Corey: This seems to be a community thing.

Torrie: If people are willing to have a Library meeting, go for it.

Corey: I'll go ahead and form a Library working group.

Torrie: Mention it on the discussion list.

Jarrod: It's unlikely that this can be consensed, but this could be discussed right now, but it's nothing we're going to consense on right now.

Ron: Join Security WG to talk about this.

Torrie: I replaced the security camera today because someone yanked it.


Alma: Recology's "CleanScapes SF".


Norman: Why were you not at the Maker Faire?

Jeffrey: It's the same thing every year. Saw the same floats, booths, etc.


Garrett: Want to propose the idea of a volunteer program for cleaning.

Ron: I like it. Bring it up for the Community WG.

Garrett: Sleep on Sunday morning. Wake up, someone will congratulate you and induct you into the cleaning volunteer program.

Ron: Bring it up for the Community WG. Extend this suggestion to 7 days a week.

Torrie: Last call for discussion.


Meeting ended at 9:01 PM.

Attendance[edit]

Sven Cavanaugh: first came here 3-4 years ago. Hasn't been back till a week ago. Background in construction/building high-rises around CA. Working on documentary portraying feral men/women of San Francisco.

J: from SoCal, sysadmin, came here to be a techie. 3rd time here. heard about NB from the web.

Mux: makes music, likes large clouds.

Bill: in/out of here in the past few months, interested in cooperative sociology, interested in how NB runs.

Alan: writes software for a living, made landboard for land-windsurfing.

Zack: from the Mission. Codes PHP, does hardware stuff, cryptocurrency

Kamie(sp)?: does printmaking, studio art, not a member, wanted to see more people at meeting

Cola???: not a tech person, but writes science fiction, is a rando.

Tebow(sp?): from France. Intrigued by NB. Thinks NB is a creative place. Works in startups, does filmmaking

Louis: from France. Runs French antique furniture shop. Works on key project for keyholders.

Monad: A thinker

Jarrod: designer, works in woodshop.

John: programmer and brainwave measurer

Cynthia: physician, #3 in google search for american disabilities act. NB helps to protect freedom of the Internet

Norman: does a bunch of things. Wants to teach a class in projection (speaking). Performs at faires in the area. Learning to program Arduinos, Androids, Propellers.

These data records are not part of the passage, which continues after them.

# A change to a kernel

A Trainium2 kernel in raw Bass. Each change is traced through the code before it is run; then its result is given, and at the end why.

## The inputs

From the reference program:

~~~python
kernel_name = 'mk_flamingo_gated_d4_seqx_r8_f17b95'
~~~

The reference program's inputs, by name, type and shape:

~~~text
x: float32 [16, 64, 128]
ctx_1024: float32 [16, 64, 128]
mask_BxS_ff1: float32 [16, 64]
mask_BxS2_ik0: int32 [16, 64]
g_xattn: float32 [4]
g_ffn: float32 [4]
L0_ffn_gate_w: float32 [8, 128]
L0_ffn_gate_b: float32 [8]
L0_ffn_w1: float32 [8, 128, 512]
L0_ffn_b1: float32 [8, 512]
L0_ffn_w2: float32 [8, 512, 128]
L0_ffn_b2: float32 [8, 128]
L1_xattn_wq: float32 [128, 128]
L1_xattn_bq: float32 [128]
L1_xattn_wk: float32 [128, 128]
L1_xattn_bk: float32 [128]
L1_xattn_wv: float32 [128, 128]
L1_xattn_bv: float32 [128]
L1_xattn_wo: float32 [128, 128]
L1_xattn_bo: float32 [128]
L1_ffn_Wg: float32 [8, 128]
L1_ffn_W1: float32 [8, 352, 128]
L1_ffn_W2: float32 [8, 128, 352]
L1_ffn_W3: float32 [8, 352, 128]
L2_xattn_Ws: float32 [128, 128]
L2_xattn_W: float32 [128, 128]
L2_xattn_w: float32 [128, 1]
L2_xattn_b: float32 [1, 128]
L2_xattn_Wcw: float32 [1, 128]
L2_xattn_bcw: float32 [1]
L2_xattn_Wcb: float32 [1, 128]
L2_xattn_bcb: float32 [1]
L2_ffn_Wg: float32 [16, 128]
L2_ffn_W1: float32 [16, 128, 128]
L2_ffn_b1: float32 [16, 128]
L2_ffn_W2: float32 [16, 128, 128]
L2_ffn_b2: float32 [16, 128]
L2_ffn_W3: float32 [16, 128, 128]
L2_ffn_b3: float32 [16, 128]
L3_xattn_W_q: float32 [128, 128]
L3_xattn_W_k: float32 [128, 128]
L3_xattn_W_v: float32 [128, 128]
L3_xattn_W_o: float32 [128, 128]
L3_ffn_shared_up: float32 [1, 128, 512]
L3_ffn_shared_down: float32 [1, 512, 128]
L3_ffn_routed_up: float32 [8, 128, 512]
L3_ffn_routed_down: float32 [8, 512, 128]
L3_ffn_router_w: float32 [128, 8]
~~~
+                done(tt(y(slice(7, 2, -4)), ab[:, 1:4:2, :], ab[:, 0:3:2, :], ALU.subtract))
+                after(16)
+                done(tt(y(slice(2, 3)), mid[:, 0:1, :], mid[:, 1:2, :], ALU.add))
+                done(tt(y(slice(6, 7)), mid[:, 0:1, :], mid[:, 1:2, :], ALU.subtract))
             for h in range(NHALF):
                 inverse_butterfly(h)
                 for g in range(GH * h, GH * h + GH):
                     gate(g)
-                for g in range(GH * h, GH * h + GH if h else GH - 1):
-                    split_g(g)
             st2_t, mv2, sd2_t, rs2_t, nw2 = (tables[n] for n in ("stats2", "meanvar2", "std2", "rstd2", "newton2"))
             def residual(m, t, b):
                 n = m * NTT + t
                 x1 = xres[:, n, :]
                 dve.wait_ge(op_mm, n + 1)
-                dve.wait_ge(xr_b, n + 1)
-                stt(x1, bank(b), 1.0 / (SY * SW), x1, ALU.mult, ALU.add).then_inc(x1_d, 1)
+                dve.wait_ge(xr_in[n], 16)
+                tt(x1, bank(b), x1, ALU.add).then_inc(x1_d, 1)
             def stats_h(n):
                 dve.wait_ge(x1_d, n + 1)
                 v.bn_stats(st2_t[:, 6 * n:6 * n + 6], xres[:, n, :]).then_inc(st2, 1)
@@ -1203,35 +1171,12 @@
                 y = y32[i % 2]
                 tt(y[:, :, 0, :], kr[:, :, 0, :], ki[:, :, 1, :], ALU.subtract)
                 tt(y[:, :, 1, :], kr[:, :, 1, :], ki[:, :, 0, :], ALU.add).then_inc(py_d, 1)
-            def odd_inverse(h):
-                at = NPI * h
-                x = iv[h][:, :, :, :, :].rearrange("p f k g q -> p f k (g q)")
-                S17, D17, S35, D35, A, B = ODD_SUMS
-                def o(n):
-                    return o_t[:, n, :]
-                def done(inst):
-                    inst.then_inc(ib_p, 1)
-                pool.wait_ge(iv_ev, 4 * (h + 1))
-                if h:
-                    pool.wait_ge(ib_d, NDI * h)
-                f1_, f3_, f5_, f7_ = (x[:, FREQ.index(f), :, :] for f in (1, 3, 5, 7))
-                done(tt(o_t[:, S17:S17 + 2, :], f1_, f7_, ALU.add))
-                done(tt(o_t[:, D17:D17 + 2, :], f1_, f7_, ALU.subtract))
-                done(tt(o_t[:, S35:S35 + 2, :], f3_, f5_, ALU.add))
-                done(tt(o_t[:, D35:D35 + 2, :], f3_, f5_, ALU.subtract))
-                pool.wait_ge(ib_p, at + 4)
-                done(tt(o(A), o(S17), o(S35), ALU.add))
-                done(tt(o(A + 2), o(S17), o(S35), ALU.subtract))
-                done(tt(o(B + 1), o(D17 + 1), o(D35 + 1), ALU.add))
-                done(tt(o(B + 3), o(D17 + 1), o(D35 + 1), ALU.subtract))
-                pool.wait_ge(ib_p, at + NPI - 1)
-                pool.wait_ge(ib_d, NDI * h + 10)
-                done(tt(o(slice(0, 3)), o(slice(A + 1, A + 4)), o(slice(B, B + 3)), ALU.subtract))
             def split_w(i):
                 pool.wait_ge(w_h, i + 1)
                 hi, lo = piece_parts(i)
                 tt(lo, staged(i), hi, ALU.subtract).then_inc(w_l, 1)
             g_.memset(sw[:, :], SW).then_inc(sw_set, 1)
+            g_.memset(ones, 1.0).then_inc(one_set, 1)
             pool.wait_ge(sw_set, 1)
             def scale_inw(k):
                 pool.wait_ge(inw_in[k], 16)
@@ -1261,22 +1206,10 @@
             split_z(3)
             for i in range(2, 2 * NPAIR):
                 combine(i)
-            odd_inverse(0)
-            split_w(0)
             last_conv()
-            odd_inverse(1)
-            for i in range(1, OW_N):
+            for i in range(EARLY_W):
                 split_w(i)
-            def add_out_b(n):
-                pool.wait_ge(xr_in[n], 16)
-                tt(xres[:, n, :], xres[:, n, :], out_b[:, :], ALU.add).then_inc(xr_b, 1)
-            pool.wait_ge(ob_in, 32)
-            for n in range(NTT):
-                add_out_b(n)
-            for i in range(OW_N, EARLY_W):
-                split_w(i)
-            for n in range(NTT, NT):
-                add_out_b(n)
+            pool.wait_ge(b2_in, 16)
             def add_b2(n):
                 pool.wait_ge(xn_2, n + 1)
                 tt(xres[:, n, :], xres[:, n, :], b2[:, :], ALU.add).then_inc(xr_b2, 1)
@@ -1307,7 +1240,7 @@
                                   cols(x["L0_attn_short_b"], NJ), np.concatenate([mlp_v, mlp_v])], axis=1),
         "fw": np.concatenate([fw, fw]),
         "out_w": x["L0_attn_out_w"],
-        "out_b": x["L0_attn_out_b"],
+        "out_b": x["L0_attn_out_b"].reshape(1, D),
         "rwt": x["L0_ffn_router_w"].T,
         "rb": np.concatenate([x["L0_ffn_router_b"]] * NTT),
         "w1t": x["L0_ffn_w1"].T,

Corey: hacks on FreeBSD and writing

Sid: Hacks hardware, software, life.

Chuck: Runs computer shop in Bayview. Brings food to Noisebridge

Kevin: Has come to NB over past half year or so. Looking for data for informed decisions in regards to wiki. Who's a contributor, who's a spammer

Jeffrey: note-taker

Henner: hacker coming to NB since 2009, part of ToorCamp, rarely here because he doesn't want to leave stuff here, wants to work on making it a better place to do that.

Ron: Systems engineer, sort of loves coming here

Emerson: Lives in city, fixed laptop screen here

Alma: Invited by relative. Looking for Chris Murphy to tell him there's a new sewing machine from 1900s in the space.

Torrie: from Akron, Ohio. Started hackerspace there but it died after 3yr. Software engineer who does Linux multimedia.